DAS KRAPITAL

"The rarest of all commodities in this world is love." -- South Carolina Governor Mark Sanford to Maria, June 10, 2008

"The rarest of all commodities in the world … is independence" -South Carolina Governor Mark Sanford to The American Conservative, March 9, 2009

Jun 2

Conflicts, Interest

You can’t review an ex-boyfriend’s novel: the ethics of serious criticism get in the way—clear conflict of interest, etc. But is this a rich, overlooked area in literary discourse?

I now wonder after reading Katie Crouch’s take on the novel her boyfriend was writing while they lived together (she fully discloses her connection, don’t worry). As you’d expect, she gives it a very close read. I mean, wouldn’t a scene in which a character “sniffs coke off of his pregnant girlfriend’s belly” sear indelibly into your memory too, if your then-boyfriend gave a reading of it to an audience that included both of your parents? The novel, by the way, is Occupational Hazards by Jonathan Segura.
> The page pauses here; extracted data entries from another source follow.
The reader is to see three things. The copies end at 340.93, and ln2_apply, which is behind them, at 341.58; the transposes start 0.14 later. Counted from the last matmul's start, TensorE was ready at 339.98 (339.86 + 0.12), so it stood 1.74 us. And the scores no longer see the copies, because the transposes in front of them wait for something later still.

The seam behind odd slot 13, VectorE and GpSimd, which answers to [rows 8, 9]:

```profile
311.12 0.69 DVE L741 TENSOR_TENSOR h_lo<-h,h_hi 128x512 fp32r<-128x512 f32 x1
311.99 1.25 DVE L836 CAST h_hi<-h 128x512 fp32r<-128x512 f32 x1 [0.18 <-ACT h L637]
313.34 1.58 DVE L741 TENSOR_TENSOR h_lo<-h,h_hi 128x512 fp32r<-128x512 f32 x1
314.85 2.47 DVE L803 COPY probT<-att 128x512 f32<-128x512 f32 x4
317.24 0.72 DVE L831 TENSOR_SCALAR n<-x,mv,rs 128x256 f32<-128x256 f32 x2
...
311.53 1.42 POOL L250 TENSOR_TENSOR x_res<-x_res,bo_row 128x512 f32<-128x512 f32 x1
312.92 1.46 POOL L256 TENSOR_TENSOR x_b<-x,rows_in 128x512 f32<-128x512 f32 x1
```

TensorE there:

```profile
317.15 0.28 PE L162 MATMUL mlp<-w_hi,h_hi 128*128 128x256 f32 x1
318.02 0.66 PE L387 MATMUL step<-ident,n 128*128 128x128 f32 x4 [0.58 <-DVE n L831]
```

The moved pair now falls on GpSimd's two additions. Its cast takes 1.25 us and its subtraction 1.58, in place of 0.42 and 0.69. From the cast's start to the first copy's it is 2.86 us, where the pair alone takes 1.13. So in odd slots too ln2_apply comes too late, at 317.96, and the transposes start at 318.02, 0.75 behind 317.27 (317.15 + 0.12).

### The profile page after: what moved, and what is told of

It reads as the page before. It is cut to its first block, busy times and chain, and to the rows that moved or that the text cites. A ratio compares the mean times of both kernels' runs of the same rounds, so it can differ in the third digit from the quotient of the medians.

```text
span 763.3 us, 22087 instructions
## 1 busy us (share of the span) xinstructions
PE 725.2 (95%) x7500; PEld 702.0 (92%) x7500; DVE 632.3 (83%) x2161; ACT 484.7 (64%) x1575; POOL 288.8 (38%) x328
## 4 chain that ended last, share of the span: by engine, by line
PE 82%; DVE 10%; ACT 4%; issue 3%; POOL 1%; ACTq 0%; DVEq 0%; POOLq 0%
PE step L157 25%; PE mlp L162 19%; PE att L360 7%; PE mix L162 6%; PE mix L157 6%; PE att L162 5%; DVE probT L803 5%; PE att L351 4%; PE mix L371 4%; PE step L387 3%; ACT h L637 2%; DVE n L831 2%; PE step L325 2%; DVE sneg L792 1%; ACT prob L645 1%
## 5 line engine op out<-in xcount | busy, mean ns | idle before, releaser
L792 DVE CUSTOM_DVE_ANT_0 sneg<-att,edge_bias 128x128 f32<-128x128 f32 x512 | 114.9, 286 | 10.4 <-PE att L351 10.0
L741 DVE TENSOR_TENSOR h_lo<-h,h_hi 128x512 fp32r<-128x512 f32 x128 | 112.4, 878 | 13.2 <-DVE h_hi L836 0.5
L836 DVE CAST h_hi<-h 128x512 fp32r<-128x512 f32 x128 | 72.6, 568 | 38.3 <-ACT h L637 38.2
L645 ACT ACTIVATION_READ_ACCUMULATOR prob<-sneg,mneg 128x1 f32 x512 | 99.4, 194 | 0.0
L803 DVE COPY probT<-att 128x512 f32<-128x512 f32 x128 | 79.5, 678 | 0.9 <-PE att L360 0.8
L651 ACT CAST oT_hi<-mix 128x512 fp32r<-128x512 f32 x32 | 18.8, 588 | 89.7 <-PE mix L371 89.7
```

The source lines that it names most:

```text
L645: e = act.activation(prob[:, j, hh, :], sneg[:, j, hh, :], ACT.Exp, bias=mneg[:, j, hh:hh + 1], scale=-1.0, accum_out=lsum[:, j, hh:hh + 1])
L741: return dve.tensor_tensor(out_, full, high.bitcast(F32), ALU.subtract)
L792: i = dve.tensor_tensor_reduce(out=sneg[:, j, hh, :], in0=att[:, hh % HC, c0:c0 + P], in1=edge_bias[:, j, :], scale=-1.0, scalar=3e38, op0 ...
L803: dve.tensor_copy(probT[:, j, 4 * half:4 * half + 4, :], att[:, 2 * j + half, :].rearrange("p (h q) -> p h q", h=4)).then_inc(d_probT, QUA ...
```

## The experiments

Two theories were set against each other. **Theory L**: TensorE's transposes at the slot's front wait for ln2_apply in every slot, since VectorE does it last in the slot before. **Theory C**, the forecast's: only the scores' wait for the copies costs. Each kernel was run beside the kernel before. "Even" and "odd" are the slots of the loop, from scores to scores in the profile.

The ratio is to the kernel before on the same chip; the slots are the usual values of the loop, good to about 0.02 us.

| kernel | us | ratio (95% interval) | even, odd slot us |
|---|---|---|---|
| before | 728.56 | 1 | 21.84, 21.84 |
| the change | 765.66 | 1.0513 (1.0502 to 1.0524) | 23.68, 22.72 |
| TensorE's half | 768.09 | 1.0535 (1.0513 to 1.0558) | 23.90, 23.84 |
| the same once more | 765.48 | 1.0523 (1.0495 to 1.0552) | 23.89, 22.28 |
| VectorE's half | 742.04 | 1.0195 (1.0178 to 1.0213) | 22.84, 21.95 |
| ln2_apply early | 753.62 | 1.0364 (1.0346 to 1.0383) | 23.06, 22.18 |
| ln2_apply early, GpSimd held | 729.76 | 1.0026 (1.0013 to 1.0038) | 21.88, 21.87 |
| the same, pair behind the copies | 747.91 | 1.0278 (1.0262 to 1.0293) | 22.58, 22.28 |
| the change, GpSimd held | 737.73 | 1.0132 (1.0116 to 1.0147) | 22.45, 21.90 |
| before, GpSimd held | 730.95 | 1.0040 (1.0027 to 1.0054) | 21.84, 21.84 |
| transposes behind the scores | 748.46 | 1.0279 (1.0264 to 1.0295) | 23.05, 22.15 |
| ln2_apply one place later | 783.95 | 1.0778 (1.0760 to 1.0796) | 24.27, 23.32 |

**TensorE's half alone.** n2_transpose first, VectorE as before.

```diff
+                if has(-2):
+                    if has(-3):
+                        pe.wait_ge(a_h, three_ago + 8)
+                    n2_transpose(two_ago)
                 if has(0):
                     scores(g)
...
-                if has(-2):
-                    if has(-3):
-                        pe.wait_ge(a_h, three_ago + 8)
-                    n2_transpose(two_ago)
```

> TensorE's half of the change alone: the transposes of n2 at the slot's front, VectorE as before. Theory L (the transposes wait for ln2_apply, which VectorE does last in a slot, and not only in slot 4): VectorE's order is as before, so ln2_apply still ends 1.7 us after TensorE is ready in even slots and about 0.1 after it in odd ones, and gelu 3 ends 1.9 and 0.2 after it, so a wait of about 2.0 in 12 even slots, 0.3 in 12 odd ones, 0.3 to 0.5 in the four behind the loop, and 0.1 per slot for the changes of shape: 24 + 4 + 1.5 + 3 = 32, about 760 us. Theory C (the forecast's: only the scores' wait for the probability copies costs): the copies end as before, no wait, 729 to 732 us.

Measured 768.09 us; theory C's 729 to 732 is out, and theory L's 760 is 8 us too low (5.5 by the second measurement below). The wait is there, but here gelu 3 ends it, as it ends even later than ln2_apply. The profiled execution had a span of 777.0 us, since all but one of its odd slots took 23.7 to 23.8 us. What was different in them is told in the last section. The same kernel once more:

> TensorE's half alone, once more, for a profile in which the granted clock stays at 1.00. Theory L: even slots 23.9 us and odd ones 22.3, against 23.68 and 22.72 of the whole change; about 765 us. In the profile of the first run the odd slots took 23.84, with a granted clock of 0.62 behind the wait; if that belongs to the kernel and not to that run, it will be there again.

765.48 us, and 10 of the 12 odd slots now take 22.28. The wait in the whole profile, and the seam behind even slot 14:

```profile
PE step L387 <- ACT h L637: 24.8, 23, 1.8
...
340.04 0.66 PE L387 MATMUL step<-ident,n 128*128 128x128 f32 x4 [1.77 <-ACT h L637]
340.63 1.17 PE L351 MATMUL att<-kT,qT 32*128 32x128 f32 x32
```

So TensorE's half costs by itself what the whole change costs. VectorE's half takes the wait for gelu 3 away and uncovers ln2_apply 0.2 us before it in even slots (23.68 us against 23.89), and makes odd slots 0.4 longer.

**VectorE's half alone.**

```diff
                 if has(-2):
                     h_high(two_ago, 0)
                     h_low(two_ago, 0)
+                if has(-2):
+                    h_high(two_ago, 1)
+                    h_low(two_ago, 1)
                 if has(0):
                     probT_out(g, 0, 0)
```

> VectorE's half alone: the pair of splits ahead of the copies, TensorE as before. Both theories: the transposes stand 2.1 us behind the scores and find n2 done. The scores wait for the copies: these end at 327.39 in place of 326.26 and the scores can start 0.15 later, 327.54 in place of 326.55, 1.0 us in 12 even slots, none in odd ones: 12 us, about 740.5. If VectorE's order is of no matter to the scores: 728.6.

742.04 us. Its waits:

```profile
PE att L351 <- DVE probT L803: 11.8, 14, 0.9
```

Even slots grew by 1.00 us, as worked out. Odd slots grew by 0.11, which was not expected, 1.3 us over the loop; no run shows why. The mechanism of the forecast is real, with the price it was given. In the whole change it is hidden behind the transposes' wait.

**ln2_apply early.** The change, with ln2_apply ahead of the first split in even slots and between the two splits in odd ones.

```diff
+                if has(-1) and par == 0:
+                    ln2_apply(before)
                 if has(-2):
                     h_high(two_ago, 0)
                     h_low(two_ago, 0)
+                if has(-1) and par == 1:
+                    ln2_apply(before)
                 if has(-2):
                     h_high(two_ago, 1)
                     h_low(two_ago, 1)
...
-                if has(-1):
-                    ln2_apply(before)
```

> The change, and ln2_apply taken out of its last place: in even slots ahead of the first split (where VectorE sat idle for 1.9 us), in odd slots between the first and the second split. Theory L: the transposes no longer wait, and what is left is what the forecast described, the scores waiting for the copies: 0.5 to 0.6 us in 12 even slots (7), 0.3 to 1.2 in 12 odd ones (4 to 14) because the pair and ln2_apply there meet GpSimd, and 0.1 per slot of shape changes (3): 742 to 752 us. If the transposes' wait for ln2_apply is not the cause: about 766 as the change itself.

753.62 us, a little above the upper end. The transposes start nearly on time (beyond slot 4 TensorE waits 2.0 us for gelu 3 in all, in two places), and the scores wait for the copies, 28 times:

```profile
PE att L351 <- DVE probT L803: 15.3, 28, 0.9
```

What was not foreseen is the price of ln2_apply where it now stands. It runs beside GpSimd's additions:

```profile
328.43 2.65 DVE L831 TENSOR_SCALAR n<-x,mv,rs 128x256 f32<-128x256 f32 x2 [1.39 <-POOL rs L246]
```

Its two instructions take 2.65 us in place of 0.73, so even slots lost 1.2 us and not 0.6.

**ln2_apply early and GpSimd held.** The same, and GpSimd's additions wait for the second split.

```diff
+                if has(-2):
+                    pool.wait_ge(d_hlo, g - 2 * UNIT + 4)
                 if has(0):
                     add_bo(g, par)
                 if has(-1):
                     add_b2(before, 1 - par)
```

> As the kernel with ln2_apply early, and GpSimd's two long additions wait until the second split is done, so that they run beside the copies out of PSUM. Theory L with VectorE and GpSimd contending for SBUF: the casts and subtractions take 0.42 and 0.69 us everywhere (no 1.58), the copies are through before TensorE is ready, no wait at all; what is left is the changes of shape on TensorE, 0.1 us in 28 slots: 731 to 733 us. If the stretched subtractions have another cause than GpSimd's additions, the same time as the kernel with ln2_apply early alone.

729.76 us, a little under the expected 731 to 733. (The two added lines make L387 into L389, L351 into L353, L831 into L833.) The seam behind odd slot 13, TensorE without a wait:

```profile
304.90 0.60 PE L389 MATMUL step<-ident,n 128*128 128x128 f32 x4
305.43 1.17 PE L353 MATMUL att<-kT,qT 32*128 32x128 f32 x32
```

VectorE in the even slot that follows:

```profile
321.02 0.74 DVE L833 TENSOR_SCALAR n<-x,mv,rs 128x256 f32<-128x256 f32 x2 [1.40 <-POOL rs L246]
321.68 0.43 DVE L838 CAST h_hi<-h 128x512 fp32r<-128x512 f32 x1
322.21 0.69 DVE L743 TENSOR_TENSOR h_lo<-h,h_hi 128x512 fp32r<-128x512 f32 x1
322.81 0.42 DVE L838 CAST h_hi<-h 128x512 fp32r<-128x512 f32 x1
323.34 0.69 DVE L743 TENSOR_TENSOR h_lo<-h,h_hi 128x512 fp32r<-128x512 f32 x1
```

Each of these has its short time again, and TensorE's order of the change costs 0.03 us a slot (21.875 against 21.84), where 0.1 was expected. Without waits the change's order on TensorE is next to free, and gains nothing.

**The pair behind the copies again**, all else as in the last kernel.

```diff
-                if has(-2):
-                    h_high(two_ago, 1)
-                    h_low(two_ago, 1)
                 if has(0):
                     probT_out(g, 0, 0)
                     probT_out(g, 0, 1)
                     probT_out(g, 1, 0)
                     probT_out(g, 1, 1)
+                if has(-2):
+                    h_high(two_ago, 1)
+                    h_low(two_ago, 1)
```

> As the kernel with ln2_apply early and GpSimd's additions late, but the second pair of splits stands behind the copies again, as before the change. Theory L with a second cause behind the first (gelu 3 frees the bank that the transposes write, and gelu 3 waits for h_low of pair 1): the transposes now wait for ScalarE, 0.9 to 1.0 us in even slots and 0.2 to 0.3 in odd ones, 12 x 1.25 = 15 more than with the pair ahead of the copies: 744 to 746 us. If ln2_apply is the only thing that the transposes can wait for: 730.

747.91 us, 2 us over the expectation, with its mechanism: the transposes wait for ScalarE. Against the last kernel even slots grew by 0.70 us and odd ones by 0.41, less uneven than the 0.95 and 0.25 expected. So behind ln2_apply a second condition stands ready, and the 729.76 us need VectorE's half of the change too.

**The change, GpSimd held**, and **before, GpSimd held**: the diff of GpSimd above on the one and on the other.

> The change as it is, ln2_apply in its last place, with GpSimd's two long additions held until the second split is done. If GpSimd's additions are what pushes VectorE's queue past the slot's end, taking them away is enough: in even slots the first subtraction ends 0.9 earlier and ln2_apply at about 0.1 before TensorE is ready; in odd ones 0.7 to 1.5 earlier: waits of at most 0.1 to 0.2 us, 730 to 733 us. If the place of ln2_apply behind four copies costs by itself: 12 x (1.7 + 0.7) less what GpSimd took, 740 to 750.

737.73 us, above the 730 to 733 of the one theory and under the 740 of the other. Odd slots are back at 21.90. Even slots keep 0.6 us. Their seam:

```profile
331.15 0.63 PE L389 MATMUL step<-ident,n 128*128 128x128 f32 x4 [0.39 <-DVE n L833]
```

A number of commenters on The Rumpus suggested an ongoing series by reviewers with egregious conflicts of interest. Excellent idea!

On a personal note, I loved this part that Crouch chose to pull out in her review:[Ex-boyfriend on] Relationships: “Easier…than picking up trampy young things at the bar. Which would require feigned interest in someone’s life.”

I’m not that trampy—or that young, I guess—but I met the author once at a cocktail party, and he asked if he could get me a drink—it was open bar; he was being polite—and then misread my hesitation, and felt compelled to spell it out for me: “Just to clarify, my interest in you is not carnal. I’m married.” Well, okay, I got it.